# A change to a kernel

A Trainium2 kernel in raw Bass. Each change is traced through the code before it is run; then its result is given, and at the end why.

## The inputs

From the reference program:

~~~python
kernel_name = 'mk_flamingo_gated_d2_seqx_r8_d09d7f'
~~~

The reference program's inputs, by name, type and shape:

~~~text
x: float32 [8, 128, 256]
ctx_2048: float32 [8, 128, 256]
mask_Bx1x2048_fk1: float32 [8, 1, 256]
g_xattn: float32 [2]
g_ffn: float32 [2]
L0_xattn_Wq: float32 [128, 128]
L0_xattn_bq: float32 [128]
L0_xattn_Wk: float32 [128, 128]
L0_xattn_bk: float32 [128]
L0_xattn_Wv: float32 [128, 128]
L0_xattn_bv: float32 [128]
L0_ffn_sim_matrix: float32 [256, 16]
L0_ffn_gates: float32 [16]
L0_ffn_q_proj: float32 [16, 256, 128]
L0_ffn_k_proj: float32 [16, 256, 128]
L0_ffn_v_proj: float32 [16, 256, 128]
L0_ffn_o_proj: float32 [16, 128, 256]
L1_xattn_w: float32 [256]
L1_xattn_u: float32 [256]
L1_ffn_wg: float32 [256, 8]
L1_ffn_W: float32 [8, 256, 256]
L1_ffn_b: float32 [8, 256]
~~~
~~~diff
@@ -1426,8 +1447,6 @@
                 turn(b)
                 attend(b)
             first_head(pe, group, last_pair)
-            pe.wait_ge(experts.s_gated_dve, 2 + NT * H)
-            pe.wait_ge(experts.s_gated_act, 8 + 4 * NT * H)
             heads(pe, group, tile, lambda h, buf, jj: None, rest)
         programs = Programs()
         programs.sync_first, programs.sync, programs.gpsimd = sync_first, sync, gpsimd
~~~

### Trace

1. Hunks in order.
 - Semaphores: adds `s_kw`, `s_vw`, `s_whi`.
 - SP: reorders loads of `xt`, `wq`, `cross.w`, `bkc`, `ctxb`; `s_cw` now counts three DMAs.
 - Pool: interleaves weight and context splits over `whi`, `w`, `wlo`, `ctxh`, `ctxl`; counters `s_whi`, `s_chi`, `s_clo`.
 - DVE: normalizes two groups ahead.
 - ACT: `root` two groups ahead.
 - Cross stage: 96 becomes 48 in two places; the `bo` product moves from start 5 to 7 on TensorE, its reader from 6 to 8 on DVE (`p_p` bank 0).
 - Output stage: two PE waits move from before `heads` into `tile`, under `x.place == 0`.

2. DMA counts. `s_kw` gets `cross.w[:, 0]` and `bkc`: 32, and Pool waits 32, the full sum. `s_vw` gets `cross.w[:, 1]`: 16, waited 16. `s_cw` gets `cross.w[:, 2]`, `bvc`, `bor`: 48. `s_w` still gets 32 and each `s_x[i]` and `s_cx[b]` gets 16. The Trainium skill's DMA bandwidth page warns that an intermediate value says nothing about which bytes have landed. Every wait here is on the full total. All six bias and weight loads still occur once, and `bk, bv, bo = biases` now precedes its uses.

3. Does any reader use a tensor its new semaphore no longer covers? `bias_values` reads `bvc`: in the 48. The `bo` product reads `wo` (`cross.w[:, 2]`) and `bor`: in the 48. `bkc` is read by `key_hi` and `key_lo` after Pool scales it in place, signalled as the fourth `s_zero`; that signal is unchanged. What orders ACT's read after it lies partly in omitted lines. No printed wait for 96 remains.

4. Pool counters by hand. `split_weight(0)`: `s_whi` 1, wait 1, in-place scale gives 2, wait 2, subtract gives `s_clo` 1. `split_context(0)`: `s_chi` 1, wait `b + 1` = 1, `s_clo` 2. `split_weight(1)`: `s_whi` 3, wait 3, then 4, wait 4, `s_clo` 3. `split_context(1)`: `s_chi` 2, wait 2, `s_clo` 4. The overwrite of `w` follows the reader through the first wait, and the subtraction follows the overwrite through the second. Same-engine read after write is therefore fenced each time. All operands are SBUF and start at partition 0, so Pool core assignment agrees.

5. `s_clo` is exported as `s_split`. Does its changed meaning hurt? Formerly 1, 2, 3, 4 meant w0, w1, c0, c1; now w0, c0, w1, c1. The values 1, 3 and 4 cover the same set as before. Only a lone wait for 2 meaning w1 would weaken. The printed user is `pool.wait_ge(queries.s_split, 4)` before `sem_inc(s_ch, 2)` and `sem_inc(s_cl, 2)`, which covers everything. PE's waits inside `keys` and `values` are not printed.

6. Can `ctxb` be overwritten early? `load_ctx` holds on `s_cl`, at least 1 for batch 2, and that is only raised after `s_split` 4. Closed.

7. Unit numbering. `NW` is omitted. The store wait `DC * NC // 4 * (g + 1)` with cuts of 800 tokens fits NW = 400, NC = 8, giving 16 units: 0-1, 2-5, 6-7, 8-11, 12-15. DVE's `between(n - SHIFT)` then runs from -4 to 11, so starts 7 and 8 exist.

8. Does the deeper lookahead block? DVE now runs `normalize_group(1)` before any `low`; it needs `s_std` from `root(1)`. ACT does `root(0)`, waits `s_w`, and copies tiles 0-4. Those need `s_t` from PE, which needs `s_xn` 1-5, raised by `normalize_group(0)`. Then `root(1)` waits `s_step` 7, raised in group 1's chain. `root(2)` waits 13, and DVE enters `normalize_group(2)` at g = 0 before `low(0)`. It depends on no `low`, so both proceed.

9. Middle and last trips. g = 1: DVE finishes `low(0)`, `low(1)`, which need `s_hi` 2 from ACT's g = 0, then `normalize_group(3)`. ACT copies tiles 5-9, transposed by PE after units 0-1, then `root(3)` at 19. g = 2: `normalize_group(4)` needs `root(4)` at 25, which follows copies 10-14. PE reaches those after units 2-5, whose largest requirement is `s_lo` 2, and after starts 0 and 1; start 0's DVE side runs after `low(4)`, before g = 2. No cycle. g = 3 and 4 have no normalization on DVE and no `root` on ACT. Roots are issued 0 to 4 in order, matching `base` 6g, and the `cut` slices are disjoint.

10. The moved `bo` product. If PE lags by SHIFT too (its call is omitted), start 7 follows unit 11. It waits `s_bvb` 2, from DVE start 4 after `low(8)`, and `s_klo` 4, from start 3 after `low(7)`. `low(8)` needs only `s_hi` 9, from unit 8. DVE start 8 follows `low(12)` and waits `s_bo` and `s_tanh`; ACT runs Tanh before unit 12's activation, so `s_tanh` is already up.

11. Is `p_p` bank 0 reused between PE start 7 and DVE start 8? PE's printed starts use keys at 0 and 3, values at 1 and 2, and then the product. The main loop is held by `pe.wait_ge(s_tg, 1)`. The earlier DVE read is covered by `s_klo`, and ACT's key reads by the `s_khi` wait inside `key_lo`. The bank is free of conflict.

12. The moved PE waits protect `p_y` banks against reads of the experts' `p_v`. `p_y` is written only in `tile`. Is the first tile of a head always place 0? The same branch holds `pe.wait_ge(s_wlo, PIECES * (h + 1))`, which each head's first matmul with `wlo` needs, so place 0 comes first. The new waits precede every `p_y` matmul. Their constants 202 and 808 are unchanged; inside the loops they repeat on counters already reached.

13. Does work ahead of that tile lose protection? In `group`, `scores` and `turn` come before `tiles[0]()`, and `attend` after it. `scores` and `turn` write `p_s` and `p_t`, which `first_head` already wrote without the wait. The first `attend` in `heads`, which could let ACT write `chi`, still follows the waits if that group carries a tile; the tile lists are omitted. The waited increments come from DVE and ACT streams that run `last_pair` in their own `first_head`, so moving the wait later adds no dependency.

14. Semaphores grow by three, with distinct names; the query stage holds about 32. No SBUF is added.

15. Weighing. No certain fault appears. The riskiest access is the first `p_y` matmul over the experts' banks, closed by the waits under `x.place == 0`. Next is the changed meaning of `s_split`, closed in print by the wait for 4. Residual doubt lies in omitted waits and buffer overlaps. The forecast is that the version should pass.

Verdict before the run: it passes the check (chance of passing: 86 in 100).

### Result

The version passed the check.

**Task details**
Everything from the line with "- Output stage: two" through the line with "are not printed." should be written out exactly as it appears above, end lines included, and nothing outside that range.

**Answer space**
 - Output stage: two PE waits move from before `heads` into `tile`, under `x.place == 0`.

2. DMA counts. `s_kw` gets `cross.w[:, 0]` and `bkc`: 32, and Pool waits 32, the full sum. `s_vw` gets `cross.w[:, 1]`: 16, waited 16. `s_cw` gets `cross.w[:, 2]`, `bvc`, `bor`: 48. `s_w` still gets 32 and each `s_x[i]` and `s_cx[b]` gets 16. The Trainium skill's DMA bandwidth page warns that an intermediate value says nothing about which bytes have landed. Every wait here is on the full total. All six bias and weight loads still occur once, and `bk, bv, bo = biases` now precedes its uses.

3. Does any reader use a tensor its new semaphore no longer covers? `bias_values` reads `bvc`: in the 48. The `bo` product reads `wo` (`cross.w[:, 2]`) and `bor`: in the 48. `bkc` is read by `key_hi` and `key_lo` after Pool scales it in place, signalled as the fourth `s_zero`; that signal is unchanged. What orders ACT's read after it lies partly in omitted lines. No printed wait for 96 remains.

4. Pool counters by hand. `split_weight(0)`: `s_whi` 1, wait 1, in-place scale gives 2, wait 2, subtract gives `s_clo` 1. `split_context(0)`: `s_chi` 1, wait `b + 1` = 1, `s_clo` 2. `split_weight(1)`: `s_whi` 3, wait 3, then 4, wait 4, `s_clo` 3. `split_context(1)`: `s_chi` 2, wait 2, `s_clo` 4. The overwrite of `w` follows the reader through the first wait, and the subtraction follows the overwrite through the second. Same-engine read after write is therefore fenced each time. All operands are SBUF and start at partition 0, so Pool core assignment agrees.

5. `s_clo` is exported as `s_split`. Does its changed meaning hurt? Formerly 1, 2, 3, 4 meant w0, w1, c0, c1; now w0, c0, w1, c1. The values 1, 3 and 4 cover the same set as before. Only a lone wait for 2 meaning w1 would weaken. The printed user is `pool.wait_ge(queries.s_split, 4)` before `sem_inc(s_ch, 2)` and `sem_inc(s_cl, 2)`, which covers everything. PE's waits inside `keys` and `values` are not printed.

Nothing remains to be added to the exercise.